Together Magazyn » Edukacja » Przedszkolni geniusze, nie marnujmy ich potencjału

Przedszkolni geniusze, nie marnujmy ich potencjału

„Drogie dzieci! Tematem dzisiejszych zajęć jest czas. Na początek macie trzy minuty na narysowanie zegara, zaczynamy!”. Po 180 sekundach nauczyciel sprawdza: powstały 24 zegary, bo w klasie jest 24 uczniów. Każdy zegar ma tarczę, cyfry i wskazówki. Wzorowa klasa poprawnie wykonała polecenie nauczyciela.

Powstały 24 zupełnie inne obrazki: były kwiaty, drzewa, domy, kształty, zwierzęta i przedmioty, w które były wpisane zegary. Każdy rysunek był niepowtarzalny.

Myślenie dyweregencyjne

Składową twórczego działania jest myślenie dywergencyjne, czyli takie, które zakłada wiele punktów widzenia i możliwości rozwiązania problemu, nie dbając specjalnie o poprawność czy logiczny układ.

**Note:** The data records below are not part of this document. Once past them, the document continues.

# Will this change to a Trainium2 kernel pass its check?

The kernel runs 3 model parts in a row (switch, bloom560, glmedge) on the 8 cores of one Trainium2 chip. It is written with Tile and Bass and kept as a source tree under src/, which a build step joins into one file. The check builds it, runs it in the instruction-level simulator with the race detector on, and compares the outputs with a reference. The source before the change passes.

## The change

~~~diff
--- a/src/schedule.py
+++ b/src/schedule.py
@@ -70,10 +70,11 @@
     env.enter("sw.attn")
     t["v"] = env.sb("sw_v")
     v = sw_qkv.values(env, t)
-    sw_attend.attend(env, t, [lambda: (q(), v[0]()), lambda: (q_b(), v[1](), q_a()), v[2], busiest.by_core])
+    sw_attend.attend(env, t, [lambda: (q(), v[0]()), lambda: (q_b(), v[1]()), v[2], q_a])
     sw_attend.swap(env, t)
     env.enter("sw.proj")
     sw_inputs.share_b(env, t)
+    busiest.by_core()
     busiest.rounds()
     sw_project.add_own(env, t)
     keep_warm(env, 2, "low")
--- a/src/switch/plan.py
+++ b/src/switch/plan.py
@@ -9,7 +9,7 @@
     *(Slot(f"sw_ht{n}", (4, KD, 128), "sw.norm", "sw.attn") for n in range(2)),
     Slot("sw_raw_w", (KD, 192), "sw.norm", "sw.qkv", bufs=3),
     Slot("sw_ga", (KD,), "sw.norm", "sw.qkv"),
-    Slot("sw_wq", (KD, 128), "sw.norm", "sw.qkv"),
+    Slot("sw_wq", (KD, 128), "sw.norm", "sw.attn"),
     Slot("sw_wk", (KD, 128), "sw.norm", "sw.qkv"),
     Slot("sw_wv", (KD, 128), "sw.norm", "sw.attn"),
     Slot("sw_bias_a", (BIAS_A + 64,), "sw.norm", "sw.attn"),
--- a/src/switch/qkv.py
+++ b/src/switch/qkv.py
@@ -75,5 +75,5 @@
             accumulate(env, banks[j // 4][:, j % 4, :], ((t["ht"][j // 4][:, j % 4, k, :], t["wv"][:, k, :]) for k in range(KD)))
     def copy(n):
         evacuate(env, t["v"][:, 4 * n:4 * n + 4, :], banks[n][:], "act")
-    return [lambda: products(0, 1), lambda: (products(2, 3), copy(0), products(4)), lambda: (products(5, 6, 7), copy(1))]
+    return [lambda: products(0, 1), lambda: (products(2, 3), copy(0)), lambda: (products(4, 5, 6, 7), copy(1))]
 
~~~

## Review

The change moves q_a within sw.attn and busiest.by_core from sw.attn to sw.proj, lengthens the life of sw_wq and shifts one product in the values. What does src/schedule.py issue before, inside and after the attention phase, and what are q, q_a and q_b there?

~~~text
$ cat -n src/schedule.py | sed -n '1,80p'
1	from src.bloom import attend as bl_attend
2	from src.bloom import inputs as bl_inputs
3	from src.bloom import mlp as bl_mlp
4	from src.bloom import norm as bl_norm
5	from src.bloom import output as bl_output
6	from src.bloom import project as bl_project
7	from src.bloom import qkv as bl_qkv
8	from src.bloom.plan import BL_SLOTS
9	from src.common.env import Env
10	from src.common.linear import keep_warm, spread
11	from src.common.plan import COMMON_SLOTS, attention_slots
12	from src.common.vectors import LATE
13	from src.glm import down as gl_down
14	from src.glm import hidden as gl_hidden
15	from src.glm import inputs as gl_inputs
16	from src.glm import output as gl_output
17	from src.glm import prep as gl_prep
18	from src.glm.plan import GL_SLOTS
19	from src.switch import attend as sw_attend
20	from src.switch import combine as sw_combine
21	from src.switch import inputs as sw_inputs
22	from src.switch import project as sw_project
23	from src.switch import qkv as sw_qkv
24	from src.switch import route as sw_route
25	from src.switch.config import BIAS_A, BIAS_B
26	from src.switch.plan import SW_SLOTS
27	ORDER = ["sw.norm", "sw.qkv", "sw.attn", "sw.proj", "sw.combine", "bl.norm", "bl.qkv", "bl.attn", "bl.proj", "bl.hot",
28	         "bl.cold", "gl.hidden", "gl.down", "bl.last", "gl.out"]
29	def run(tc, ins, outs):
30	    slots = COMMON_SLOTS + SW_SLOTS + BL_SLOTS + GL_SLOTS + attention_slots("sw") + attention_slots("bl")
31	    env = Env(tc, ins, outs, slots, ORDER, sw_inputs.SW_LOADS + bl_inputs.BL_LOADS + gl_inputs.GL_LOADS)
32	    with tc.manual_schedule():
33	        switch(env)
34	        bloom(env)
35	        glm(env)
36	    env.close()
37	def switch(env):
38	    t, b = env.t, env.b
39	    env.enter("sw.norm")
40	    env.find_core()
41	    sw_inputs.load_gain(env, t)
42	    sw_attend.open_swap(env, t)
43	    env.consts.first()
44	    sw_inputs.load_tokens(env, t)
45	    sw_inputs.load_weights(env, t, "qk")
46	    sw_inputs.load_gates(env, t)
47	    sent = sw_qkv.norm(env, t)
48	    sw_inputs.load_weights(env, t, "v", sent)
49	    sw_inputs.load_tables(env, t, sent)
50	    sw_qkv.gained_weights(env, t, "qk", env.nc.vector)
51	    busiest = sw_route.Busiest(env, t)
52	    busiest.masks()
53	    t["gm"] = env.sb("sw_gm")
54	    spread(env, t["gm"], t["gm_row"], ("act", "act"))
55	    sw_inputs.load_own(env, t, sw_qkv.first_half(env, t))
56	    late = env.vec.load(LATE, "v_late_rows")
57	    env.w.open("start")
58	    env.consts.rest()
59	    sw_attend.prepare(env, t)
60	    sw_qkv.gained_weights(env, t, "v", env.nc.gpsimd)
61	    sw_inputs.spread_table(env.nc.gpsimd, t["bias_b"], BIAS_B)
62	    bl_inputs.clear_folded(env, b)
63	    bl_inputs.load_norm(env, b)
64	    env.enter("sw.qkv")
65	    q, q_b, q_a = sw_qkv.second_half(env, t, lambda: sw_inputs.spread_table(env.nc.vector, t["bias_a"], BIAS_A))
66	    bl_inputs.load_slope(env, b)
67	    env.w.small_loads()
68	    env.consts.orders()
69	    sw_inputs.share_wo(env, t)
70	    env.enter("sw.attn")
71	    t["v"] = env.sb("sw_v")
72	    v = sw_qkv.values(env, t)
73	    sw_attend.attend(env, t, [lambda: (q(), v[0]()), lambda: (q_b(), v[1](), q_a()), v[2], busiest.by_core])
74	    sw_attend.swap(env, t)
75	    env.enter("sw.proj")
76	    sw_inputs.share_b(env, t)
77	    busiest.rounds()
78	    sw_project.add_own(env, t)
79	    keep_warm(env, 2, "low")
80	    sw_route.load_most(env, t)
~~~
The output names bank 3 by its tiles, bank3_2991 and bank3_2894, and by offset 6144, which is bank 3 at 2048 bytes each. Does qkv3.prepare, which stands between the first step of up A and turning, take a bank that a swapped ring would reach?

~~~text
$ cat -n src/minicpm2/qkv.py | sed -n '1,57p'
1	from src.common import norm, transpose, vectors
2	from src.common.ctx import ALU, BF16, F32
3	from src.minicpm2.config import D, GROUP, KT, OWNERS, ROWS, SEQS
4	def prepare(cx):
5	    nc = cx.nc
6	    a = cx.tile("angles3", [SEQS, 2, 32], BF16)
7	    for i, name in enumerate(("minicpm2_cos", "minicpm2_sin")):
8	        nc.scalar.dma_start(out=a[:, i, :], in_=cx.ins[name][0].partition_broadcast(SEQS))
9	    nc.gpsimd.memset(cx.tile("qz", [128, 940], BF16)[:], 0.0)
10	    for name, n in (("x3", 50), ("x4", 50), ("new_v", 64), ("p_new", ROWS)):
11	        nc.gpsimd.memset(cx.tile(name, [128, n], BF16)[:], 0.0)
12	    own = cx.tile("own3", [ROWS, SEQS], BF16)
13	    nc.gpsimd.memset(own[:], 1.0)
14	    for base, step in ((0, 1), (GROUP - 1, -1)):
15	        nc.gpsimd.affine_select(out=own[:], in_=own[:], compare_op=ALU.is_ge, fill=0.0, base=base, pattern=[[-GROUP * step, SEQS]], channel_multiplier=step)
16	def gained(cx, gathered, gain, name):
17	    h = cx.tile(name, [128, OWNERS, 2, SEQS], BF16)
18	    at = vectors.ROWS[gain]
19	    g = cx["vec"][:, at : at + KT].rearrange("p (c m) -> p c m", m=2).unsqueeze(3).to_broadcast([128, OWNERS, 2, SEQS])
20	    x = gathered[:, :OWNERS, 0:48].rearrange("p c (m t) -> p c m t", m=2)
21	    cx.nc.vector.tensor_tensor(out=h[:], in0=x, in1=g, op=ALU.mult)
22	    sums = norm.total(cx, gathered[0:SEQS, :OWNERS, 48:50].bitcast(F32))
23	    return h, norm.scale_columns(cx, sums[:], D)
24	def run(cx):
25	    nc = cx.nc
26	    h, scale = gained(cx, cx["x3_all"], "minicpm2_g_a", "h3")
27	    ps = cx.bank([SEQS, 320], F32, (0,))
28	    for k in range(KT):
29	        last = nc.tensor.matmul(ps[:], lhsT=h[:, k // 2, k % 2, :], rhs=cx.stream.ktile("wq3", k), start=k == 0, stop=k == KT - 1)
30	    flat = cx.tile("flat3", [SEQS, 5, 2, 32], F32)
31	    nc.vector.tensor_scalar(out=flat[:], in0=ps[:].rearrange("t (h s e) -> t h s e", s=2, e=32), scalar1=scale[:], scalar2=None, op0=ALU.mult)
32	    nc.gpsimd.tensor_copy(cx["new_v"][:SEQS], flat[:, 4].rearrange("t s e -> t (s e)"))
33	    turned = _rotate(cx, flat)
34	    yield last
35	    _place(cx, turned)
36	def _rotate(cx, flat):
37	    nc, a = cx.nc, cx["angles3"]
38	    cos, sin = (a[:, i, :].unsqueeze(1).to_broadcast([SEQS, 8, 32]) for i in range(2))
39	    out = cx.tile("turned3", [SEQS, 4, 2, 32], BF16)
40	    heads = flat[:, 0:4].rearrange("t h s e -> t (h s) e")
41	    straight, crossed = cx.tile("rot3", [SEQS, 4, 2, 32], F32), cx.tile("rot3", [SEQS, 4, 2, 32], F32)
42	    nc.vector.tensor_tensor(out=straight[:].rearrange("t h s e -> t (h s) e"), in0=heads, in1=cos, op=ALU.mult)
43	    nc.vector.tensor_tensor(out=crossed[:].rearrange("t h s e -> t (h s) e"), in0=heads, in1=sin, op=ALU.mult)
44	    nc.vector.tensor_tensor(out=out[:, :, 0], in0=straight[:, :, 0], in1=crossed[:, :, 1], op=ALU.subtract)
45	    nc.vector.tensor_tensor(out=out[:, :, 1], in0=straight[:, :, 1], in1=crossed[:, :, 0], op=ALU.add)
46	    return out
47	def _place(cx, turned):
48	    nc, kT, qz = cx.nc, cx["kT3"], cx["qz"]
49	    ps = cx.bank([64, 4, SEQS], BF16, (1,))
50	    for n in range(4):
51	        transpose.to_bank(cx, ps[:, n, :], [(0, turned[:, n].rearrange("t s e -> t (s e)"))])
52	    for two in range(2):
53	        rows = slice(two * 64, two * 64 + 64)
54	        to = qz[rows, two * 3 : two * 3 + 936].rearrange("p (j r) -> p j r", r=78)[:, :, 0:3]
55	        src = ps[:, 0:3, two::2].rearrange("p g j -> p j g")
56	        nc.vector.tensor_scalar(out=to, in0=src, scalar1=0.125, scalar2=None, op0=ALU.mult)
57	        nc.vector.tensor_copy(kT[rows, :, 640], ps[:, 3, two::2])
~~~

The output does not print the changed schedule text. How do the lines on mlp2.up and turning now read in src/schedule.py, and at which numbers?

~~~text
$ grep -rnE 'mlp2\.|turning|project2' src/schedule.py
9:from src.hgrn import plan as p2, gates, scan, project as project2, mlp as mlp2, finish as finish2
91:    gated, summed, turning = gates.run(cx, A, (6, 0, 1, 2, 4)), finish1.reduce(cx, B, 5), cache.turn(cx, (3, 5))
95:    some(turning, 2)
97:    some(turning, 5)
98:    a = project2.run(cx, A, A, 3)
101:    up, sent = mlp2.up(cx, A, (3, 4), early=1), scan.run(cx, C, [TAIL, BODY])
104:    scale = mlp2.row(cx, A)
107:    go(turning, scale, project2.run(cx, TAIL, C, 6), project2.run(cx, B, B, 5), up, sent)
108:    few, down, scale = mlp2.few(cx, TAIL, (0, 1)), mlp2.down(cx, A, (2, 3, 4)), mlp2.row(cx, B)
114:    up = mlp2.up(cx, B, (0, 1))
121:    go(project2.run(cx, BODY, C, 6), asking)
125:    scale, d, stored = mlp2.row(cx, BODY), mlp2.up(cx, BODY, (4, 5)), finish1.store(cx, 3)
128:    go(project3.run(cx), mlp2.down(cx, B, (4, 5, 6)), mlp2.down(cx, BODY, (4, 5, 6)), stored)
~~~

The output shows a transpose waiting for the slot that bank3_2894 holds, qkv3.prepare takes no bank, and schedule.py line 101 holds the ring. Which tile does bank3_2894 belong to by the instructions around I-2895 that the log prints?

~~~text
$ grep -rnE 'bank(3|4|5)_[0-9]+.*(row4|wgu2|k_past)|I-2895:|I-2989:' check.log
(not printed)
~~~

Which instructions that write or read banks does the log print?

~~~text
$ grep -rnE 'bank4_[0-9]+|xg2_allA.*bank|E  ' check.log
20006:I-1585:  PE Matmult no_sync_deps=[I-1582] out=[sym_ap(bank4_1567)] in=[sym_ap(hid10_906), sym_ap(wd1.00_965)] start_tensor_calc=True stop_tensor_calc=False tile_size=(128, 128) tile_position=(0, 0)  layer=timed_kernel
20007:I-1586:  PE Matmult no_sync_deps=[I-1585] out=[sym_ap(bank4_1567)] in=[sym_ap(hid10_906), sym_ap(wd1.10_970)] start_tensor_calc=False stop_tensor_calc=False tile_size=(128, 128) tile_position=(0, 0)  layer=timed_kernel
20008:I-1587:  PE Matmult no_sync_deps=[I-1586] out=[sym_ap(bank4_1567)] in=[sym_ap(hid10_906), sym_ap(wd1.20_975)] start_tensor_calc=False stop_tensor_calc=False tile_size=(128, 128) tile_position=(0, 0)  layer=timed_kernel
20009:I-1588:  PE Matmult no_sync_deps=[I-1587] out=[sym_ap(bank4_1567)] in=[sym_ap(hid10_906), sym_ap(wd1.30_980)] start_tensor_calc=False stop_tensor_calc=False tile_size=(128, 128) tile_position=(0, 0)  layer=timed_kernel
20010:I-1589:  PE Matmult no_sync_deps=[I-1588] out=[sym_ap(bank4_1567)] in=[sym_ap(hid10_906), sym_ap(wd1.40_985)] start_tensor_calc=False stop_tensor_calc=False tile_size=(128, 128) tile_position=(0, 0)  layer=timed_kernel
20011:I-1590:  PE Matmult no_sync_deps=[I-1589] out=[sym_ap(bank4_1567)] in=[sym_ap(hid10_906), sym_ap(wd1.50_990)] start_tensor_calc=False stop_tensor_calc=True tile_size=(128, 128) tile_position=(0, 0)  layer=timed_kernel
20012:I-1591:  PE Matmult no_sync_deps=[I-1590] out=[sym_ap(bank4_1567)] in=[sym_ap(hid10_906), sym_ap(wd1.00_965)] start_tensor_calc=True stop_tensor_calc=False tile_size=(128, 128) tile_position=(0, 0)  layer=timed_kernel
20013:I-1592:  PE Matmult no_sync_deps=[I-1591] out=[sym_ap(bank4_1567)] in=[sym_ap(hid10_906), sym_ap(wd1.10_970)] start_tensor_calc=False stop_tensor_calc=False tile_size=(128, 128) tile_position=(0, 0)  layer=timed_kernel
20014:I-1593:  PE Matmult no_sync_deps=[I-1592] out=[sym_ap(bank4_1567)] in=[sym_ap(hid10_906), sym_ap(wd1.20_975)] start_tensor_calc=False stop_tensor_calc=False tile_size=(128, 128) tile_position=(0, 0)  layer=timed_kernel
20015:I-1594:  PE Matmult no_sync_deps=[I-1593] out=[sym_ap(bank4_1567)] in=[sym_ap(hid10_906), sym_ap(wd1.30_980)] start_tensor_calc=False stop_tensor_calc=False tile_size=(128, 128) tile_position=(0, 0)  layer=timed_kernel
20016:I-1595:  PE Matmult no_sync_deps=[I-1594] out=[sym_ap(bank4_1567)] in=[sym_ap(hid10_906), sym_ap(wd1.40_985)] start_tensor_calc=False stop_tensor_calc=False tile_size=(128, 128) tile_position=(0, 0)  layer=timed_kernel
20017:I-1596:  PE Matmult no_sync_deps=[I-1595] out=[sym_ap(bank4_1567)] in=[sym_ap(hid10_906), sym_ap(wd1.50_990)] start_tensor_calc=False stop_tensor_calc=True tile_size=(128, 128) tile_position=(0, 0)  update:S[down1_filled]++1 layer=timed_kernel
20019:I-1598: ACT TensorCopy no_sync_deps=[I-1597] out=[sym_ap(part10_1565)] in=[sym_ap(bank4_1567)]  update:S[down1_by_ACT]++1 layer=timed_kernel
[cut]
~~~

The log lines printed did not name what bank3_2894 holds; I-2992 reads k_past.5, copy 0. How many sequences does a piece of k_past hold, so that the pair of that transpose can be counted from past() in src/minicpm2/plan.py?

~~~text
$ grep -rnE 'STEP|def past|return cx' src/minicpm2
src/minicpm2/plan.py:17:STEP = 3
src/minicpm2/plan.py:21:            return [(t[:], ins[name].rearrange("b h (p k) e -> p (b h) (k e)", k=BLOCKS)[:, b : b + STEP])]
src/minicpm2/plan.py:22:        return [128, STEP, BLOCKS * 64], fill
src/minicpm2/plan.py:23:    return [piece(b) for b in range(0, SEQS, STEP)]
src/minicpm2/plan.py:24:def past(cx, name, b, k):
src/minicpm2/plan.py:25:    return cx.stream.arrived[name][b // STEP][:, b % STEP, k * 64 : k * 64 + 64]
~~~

Możemy przeprowadzić całkiem precyzyjną samoocenę: weźmy kratkę do jajek i spróbujmy przedstawić możliwości jej zastosowania. Z reguły dochodzimy do kilkunastu, kilkudziesięciu pomysłów. Powyżej stu zastosowań poziom myślenia dywergencyjnego jest uznawany za genialny; u przedszkolaków jest to standard, który z roku na rok się obniża ze względu na kształcenie systemowe. Pakując dzieci w cykle 45-minutowe przerywane fabrycznym dzwonkiem, sukcesywnie marnujemy ich twórczy potencjał, jednocześnie ucząc podporządkowania i poprawnego wypełniania zajęć.

Jako dorośli często ulegamy złudzeniu, że czynniki zewnętrzne determinują nasz poziom życia. Jeśli dostaniemy podwyżkę w pracy, zmienimy samochód na lepszy, kupimy nowszy komputer czy wyjedziemy na wakacje, to będzie nam się żyło lepiej. Już ponad 2000 lat temu stoicy przekonywali nas, że nie doświadczenia czy dobra materialne wpływają na nasze życie, lecz to, co z nimi zrobimy. Szczególnie współcześnie, kiedy często brakuje nam czasu na chwilę wytchnienia a ze zbyt wielu miejsc docierają najróżniejsze bodźce, okazuje się, że luksus wyznaczenia własnej hierarchii wartości wymaga czasu i uwagi.

Pico Iyer, który latami zwiedzał najpiękniejsze zakątki na świecie, doszedł do wniosku, że tylko w chwili ciszy i wytchnienia jest w stanie przecedzić doświadczenia i wyłuskać dla siebie to, co istotne. Pico stwierdza, że nie ma takich miejsc na świecie, które są w stanie zmienić człowieka – nawet na szczycie Kilimandżaro wiecznie niezadowolony podróżnik stwierdzi, że pogoda jest nieodpowiednia. Jedynie zmiana perspektywy pozwala z wdzięcznością spojrzeć na naszą codzienność.

Dzieci mają wrodzoną zdolność do wynajdywania drobiazgów, które sprawiają im mnóstwo radości

Te chwile, kiedy ciągniemy za rękę spóźnionego na tenis czterolatka w momencie, kiedy właśnie znalazł pięknego żuka, wymagają od nas pewnej refleksji. Czy priorytetem dla nas w wychowaniu jest punktualność i obowiązkowość czy umiejętność zachwytu?